Required work: For the entries below, the expected answer is the line with "167.75 us, theory", the line with "changed kernel): 165.8.", and every line between them, exactly as written, and nothing more.
**** Records ****
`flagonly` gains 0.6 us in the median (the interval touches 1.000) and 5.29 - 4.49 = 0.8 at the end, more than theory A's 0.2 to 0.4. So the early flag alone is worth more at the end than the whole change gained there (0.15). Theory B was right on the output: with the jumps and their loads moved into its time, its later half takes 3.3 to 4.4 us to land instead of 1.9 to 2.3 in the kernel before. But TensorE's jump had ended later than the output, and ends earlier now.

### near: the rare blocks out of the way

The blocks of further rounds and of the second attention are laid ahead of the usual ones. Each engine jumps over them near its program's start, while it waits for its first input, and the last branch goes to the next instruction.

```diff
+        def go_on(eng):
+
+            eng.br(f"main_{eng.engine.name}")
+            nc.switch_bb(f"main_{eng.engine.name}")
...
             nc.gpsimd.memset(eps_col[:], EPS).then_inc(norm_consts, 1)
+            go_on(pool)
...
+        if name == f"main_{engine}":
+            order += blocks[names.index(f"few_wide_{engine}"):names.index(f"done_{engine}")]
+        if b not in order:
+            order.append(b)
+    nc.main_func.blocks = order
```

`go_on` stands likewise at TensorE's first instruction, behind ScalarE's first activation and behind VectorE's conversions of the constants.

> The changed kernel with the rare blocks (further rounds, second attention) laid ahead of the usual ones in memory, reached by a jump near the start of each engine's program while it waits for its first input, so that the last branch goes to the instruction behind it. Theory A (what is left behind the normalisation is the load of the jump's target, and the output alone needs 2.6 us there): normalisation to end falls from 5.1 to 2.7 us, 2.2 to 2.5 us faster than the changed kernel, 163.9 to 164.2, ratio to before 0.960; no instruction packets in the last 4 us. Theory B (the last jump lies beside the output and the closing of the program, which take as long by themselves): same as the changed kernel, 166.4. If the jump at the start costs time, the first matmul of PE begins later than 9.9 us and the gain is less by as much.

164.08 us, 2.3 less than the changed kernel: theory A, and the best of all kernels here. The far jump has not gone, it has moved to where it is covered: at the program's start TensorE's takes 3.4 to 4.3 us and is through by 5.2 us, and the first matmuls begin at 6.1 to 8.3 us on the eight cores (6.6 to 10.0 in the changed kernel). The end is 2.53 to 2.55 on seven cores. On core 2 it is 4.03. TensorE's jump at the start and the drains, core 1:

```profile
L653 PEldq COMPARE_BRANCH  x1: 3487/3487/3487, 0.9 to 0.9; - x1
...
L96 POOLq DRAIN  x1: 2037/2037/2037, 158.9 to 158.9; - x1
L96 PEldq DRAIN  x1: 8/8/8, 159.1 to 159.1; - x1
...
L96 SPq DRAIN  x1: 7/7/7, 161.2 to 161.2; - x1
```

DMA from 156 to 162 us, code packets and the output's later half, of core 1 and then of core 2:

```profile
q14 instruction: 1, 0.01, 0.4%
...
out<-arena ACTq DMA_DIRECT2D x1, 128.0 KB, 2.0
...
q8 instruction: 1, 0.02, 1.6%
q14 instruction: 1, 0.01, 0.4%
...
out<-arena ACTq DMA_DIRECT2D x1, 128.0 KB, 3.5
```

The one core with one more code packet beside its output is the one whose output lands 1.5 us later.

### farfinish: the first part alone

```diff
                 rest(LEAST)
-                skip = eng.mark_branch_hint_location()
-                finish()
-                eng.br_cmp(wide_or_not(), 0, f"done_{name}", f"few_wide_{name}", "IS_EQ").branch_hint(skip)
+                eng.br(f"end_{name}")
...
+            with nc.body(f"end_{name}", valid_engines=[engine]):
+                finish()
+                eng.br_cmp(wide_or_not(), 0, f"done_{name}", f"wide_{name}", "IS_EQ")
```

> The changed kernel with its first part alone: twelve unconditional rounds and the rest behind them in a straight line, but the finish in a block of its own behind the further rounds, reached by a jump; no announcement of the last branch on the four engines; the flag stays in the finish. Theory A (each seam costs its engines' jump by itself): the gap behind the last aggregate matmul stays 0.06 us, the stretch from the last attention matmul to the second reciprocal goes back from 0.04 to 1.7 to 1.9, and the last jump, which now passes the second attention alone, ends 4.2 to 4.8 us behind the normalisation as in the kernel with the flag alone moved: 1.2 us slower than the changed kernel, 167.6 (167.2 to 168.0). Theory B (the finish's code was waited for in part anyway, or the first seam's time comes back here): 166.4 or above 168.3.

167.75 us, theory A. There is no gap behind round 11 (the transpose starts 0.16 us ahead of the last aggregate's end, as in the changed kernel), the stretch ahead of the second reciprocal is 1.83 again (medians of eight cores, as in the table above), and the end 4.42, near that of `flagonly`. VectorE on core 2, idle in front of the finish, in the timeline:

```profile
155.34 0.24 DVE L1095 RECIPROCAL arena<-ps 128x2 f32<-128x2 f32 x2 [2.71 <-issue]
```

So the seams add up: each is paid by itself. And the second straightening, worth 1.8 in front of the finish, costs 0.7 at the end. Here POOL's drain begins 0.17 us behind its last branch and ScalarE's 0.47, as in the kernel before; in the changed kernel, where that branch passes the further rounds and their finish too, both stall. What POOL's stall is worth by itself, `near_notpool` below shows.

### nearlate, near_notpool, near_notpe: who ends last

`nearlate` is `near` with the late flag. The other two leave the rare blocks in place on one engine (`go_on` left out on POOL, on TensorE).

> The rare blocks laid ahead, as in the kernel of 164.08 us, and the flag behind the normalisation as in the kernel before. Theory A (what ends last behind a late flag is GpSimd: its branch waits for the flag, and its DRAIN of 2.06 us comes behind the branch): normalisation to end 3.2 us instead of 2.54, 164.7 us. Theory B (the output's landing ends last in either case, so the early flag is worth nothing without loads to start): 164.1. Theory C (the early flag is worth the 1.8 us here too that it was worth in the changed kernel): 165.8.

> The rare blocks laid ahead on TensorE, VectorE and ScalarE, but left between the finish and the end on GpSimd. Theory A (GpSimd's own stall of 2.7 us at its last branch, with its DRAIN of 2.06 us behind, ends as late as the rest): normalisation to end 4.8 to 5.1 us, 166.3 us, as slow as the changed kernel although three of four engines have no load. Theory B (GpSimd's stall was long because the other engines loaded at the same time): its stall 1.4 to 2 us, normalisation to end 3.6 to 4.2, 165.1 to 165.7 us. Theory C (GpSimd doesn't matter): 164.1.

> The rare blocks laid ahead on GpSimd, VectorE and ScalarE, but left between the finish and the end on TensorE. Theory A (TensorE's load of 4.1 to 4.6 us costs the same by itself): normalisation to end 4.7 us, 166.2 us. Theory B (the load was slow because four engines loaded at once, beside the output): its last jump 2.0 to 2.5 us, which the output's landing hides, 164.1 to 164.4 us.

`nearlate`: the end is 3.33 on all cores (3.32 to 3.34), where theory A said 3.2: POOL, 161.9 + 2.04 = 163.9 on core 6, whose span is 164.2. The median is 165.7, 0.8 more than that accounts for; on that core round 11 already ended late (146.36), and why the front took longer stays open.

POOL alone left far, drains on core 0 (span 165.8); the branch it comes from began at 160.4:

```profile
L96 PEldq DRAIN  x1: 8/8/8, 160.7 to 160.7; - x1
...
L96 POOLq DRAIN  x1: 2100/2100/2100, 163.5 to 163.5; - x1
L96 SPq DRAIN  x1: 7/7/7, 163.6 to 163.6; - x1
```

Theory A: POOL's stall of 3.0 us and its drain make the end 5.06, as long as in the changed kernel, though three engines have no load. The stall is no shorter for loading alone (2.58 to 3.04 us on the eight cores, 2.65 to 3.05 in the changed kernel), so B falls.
****
Answer box:
167.75 us, theory A. There is no gap behind round 11 (the transpose starts 0.16 us ahead of the last aggregate's end, as in the changed kernel), the stretch ahead of the second reciprocal is 1.83 again (medians of eight cores, as in the table above), and the end 4.42, near that of `flagonly`. VectorE on core 2, idle in front of the finish, in the timeline:

```profile
155.34 0.24 DVE L1095 RECIPROCAL arena<-ps 128x2 f32<-128x2 f32 x2 [2.71 <-issue]
```

So the seams add up: each is paid by itself. And the second straightening, worth 1.8 in front of the finish, costs 0.7 at the end. Here POOL's drain begins 0.17 us behind its last branch and ScalarE's 0.47, as in the kernel before; in the changed kernel, where that branch passes the further rounds and their finish too, both stall. What POOL's stall is worth by itself, `near_notpool` below shows.

### nearlate, near_notpool, near_notpe: who ends last

`nearlate` is `near` with the late flag. The other two leave the rare blocks in place on one engine (`go_on` left out on POOL, on TensorE).

> The rare blocks laid ahead, as in the kernel of 164.08 us, and the flag behind the normalisation as in the kernel before. Theory A (what ends last behind a late flag is GpSimd: its branch waits for the flag, and its DRAIN of 2.06 us comes behind the branch): normalisation to end 3.2 us instead of 2.54, 164.7 us. Theory B (the output's landing ends last in either case, so the early flag is worth nothing without loads to start): 164.1. Theory C (the early flag is worth the 1.8 us here too that it was worth in the changed kernel): 165.8.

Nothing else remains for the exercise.